Tuesday, March 2, 2010

News for Educators


I generally read more in a month related to industry developments than I have recently. However these articles are worth pointing out for general interest and comment.

• 10 Demographic Trends offering Opportunity and Challenges- Education

Dynamics' Market Research and Advisory Services Identifies Key Growth Areas

Some highlights:
o Growth areas in higher ed will be at the associates and graduate level, ranging up to 25 percent growth
o Younger students are likely to be working on a project with other students the age of their parents.
o Men are underrepresented and schools need to find ways to market to their needs.
o The age demographic is becoming less and less relevant to how students learn.
o By 2020 minority students will outnumber Caucasian students.
o Online highschool courses are booming.
o Enrollment in the 2 year public sector will exceed supply.

Google to push Google Voice and Google Wave to Businesses

Google is marketing to businesses, but this has implications for education as many of their innovations are in the areas of collaborative work environments.Mobile technologies are becoming more enabled as a one stop communications center in the process, which has potential application in the learning environment. The chrome OS is driving netbook and Google apps development. The future holds new third party software applications that will hook into Google collaboration apps.

The seventh annual Sloan Survey of Online Learning reveals that online enrollment rose by nearly 17 percent from a year earlier.

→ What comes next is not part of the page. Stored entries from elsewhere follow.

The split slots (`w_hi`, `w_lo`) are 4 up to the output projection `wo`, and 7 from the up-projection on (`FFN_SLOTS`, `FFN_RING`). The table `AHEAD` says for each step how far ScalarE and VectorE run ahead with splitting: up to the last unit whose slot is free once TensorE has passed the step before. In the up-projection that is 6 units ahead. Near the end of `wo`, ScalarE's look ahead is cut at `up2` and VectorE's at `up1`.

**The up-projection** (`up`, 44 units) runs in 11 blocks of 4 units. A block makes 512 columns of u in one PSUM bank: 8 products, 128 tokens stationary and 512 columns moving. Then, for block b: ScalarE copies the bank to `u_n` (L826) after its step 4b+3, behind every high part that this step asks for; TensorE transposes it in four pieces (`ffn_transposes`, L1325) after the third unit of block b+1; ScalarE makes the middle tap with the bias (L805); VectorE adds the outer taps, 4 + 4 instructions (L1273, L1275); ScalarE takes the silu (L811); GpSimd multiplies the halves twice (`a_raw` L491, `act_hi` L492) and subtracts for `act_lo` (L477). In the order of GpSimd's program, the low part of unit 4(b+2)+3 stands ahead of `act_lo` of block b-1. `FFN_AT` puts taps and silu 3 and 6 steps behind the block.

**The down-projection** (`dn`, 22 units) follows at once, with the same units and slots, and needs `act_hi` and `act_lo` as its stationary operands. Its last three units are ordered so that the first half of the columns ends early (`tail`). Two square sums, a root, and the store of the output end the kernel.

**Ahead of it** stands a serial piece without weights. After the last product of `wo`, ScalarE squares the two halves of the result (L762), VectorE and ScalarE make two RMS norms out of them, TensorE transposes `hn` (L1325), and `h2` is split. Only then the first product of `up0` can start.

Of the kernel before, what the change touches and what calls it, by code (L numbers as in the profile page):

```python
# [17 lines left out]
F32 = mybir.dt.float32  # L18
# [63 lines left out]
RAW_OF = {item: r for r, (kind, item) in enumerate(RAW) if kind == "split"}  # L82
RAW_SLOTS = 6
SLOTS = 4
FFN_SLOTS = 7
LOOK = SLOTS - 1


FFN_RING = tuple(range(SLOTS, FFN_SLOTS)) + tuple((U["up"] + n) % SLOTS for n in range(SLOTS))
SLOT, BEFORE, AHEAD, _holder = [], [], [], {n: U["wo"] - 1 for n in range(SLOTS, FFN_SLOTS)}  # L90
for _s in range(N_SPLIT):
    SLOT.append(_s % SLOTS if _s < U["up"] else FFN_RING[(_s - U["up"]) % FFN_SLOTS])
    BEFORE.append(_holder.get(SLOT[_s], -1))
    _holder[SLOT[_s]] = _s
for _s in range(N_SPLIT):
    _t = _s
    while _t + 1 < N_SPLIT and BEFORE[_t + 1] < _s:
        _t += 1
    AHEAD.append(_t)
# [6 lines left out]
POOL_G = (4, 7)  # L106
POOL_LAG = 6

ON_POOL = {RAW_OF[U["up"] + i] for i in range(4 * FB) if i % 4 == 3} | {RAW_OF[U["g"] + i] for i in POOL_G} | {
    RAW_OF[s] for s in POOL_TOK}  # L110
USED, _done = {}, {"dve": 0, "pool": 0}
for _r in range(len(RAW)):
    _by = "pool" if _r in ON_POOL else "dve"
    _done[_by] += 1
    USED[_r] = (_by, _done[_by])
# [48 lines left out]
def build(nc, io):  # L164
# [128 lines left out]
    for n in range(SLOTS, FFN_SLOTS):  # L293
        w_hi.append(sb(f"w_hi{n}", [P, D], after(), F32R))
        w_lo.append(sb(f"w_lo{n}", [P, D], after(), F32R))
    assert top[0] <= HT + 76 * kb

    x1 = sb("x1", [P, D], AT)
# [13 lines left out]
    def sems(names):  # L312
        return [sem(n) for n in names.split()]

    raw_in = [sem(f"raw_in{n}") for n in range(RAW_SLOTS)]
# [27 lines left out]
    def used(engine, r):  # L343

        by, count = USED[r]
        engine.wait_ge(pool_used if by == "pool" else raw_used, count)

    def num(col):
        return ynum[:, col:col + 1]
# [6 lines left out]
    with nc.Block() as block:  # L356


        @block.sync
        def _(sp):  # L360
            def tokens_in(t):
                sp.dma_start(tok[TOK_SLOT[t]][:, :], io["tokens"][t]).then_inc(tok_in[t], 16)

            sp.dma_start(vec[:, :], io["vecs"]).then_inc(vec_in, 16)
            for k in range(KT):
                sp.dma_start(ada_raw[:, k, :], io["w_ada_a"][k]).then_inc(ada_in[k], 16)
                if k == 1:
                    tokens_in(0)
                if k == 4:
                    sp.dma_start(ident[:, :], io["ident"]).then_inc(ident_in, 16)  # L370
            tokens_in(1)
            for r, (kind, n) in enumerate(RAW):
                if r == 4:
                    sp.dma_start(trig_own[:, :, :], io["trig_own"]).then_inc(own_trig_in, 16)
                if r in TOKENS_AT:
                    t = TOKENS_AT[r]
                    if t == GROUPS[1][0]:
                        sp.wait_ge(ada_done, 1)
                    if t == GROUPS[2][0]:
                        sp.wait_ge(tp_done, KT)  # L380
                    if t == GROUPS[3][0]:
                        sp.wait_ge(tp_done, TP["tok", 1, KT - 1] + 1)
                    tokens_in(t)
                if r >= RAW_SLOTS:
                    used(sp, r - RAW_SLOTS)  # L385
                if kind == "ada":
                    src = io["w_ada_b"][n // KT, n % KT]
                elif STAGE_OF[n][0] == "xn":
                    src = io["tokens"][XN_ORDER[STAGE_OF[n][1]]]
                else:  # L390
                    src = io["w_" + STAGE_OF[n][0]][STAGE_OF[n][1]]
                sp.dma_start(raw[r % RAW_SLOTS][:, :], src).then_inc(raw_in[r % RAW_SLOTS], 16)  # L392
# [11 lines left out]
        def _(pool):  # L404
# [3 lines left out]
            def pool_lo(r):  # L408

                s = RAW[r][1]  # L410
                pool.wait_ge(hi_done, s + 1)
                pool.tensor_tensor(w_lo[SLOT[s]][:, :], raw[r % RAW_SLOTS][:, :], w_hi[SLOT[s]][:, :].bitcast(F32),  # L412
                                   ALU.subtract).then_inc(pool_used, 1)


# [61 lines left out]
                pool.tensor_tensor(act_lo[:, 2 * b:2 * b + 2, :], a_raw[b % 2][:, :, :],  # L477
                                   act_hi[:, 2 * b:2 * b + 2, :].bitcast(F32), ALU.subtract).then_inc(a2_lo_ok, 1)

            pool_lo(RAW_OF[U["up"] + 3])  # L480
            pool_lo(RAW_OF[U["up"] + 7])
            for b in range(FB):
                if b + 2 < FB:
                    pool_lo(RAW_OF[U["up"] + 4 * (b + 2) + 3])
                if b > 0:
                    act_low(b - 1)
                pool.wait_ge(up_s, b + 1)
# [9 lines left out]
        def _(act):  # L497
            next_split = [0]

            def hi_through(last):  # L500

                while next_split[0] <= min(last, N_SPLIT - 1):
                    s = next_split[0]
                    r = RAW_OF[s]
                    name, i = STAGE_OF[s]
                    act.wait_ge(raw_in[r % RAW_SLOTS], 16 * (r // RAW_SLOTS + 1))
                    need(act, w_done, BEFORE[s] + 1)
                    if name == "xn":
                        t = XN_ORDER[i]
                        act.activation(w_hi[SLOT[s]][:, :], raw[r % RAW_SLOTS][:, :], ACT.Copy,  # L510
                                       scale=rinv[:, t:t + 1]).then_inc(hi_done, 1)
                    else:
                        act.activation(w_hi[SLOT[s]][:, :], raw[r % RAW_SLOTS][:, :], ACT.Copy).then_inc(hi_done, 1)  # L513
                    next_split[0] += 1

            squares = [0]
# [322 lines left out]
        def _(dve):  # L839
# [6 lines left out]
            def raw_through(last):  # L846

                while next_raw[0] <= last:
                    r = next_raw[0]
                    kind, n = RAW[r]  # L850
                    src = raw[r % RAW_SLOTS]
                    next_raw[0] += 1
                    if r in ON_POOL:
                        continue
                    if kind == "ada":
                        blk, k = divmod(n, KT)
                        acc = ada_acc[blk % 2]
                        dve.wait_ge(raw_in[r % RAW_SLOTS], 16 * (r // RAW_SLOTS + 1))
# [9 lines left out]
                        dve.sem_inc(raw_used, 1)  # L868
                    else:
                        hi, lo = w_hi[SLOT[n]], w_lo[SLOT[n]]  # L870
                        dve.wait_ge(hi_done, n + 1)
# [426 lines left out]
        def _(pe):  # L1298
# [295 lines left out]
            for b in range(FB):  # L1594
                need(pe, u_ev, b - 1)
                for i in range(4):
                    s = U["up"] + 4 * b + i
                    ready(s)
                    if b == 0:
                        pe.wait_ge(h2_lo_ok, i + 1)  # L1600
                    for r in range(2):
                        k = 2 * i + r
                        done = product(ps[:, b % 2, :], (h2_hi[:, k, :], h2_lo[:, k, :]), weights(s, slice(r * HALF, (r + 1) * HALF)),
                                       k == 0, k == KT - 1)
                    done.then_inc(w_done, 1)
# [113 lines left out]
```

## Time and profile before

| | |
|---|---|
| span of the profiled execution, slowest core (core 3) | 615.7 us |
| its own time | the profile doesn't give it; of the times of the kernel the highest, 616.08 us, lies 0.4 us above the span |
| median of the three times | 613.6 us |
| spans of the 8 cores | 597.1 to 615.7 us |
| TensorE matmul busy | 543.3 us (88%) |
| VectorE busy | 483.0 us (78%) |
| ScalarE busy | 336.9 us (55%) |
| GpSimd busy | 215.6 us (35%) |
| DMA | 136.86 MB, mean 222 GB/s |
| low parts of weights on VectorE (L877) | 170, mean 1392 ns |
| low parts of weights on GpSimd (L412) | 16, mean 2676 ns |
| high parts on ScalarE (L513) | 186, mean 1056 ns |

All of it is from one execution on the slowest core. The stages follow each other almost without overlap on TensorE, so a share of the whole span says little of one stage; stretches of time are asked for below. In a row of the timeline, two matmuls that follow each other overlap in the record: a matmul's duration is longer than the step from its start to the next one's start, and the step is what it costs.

The growth exceeds previous years, but the thing that strikes me most is the relative lack of headway schools are making in getting faculty buy-in. Less than one-third of chief academic officers believe that their faculty accept the value and legitimacy of online education. This percent has changed little over the last six years. The proportion of chief academic officers that report their faculty accept online education varies widely by type of school but reaches a majority in none. Yet nearly 20 percent of schools offer no training for their online instructors. From my experience, once faculty have had a bad online experience they tend to fault the medium rather than the methods or their abilities, and it is difficult to get buy in from teachers who are getting burned by lack of support and no evangelistic exemplars to motivate them.